(ENTRIES PROVIDED Opens)

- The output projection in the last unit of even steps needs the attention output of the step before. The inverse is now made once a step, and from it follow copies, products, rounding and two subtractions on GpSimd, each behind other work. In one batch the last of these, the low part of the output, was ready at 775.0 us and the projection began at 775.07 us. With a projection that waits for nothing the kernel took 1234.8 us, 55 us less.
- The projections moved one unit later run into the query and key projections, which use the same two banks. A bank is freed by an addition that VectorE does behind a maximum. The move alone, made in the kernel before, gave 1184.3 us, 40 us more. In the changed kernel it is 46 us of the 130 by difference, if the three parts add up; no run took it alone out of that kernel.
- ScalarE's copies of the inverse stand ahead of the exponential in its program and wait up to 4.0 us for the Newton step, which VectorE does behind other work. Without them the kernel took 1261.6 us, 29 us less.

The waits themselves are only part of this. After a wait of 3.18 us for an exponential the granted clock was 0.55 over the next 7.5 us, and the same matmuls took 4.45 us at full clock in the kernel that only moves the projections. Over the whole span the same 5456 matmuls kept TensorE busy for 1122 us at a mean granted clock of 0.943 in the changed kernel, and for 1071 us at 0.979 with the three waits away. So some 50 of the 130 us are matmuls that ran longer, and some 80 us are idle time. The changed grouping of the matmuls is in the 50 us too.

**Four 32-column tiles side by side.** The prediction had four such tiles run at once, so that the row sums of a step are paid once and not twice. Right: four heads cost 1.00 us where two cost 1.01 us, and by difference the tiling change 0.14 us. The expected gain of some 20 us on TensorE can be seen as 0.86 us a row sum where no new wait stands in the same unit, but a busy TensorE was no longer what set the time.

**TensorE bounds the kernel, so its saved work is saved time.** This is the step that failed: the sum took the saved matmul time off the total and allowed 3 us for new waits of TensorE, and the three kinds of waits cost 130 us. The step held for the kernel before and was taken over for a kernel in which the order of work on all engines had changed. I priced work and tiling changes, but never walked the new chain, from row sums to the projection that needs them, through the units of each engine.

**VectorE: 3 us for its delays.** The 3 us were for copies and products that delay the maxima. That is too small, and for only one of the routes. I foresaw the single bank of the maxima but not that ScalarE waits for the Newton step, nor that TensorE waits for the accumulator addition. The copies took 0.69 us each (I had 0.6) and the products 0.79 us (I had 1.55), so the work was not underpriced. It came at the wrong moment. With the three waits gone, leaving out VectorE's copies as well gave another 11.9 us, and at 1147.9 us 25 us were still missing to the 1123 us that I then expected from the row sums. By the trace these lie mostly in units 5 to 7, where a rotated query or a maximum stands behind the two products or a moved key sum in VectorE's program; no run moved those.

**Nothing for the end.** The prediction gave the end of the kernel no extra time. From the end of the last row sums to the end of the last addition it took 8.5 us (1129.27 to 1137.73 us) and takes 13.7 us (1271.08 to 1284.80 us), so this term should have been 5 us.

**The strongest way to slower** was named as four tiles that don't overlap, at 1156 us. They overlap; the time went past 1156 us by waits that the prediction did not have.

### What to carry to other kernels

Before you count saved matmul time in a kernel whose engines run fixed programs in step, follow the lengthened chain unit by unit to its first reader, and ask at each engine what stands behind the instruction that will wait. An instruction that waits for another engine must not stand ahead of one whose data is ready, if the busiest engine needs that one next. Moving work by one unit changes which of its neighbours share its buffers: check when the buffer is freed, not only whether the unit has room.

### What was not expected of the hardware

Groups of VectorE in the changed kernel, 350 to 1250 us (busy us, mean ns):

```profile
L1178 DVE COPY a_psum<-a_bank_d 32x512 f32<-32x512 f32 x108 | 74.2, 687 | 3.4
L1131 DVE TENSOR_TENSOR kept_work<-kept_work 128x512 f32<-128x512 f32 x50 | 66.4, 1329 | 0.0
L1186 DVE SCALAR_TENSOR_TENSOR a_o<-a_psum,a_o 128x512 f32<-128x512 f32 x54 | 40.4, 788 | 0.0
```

(ENTRIES PROVIDED Closes)

Nothing may be left out or altered: reproduce the complete listing.

- The output projection in the last unit of even steps needs the attention output of the step before. The inverse is now made once a step, and from it follow copies, products, rounding and two subtractions on GpSimd, each behind other work. In one batch the last of these, the low part of the output, was ready at 775.0 us and the projection began at 775.07 us. With a projection that waits for nothing the kernel took 1234.8 us, 55 us less.
- The projections moved one unit later run into the query and key projections, which use the same two banks. A bank is freed by an addition that VectorE does behind a maximum. The move alone, made in the kernel before, gave 1184.3 us, 40 us more. In the changed kernel it is 46 us of the 130 by difference, if the three parts add up; no run took it alone out of that kernel.
- ScalarE's copies of the inverse stand ahead of the exponential in its program and wait up to 4.0 us for the Newton step, which VectorE does behind other work. Without them the kernel took 1261.6 us, 29 us less.

The waits themselves are only part of this. After a wait of 3.18 us for an exponential the granted clock was 0.55 over the next 7.5 us, and the same matmuls took 4.45 us at full clock in the kernel that only moves the projections. Over the whole span the same 5456 matmuls kept TensorE busy for 1122 us at a mean granted clock of 0.943 in the changed kernel, and for 1071 us at 0.979 with the three waits away. So some 50 of the 130 us are matmuls that ran longer, and some 80 us are idle time. The changed grouping of the matmuls is in the 50 us too.

**Four 32-column tiles side by side.** The prediction had four such tiles run at once, so that the row sums of a step are paid once and not twice. Right: four heads cost 1.00 us where two cost 1.01 us, and by difference the tiling change 0.14 us. The expected gain of some 20 us on TensorE can be seen as 0.86 us a row sum where no new wait stands in the same unit, but a busy TensorE was no longer what set the time.

**TensorE bounds the kernel, so its saved work is saved time.** This is the step that failed: the sum took the saved matmul time off the total and allowed 3 us for new waits of TensorE, and the three kinds of waits cost 130 us. The step held for the kernel before and was taken over for a kernel in which the order of work on all engines had changed. I priced work and tiling changes, but never walked the new chain, from row sums to the projection that needs them, through the units of each engine.

**VectorE: 3 us for its delays.** The 3 us were for copies and products that delay the maxima. That is too small, and for only one of the routes. I foresaw the single bank of the maxima but not that ScalarE waits for the Newton step, nor that TensorE waits for the accumulator addition. The copies took 0.69 us each (I had 0.6) and the products 0.79 us (I had 1.55), so the work was not underpriced. It came at the wrong moment. With the three waits gone, leaving out VectorE's copies as well gave another 11.9 us, and at 1147.9 us 25 us were still missing to the 1123 us that I then expected from the row sums. By the trace these lie mostly in units 5 to 7, where a rotated query or a maximum stands behind the two products or a moved key sum in VectorE's program; no run moved those.

**Nothing for the end.** The prediction gave the end of the kernel no extra time. From the end of the last row sums to the end of the last addition it took 8.5 us (1129.27 to 1137.73 us) and takes 13.7 us (1271.08 to 1284.80 us), so this term should have been 5 us.

**The strongest way to slower** was named as four tiles that don't overlap, at 1156 us. They overlap; the time went past 1156 us by waits that the prediction did not have.

### What to carry to other kernels

Before you count saved matmul time in a kernel whose engines run fixed programs in step, follow the lengthened chain unit by unit to its first reader, and ask at each engine what stands behind the instruction that will wait. An instruction that waits for another engine must not stand ahead of one whose data is ready, if the busiest engine needs that one next. Moving work by one unit changes which of its neighbours share its buffers: check when the buffer is freed, not only whether the unit has room.

### What was not expected of the hardware

Groups of VectorE in the changed kernel, 350 to 1250 us (busy us, mean ns):

```profile
L1178 DVE COPY a_psum<-a_bank_d 32x512 f32<-32x512 f32 x108 | 74.2, 687 | 3.4
L1131 DVE TENSOR_TENSOR kept_work<-kept_work 128x512 f32<-128x512 f32 x50 | 66.4, 1329 | 0.0
L1186 DVE SCALAR_TENSOR_TENSOR a_o<-a_psum,a_o 128x512 f32<-128x512 f32 x54 | 40.4, 788 | 0.0
```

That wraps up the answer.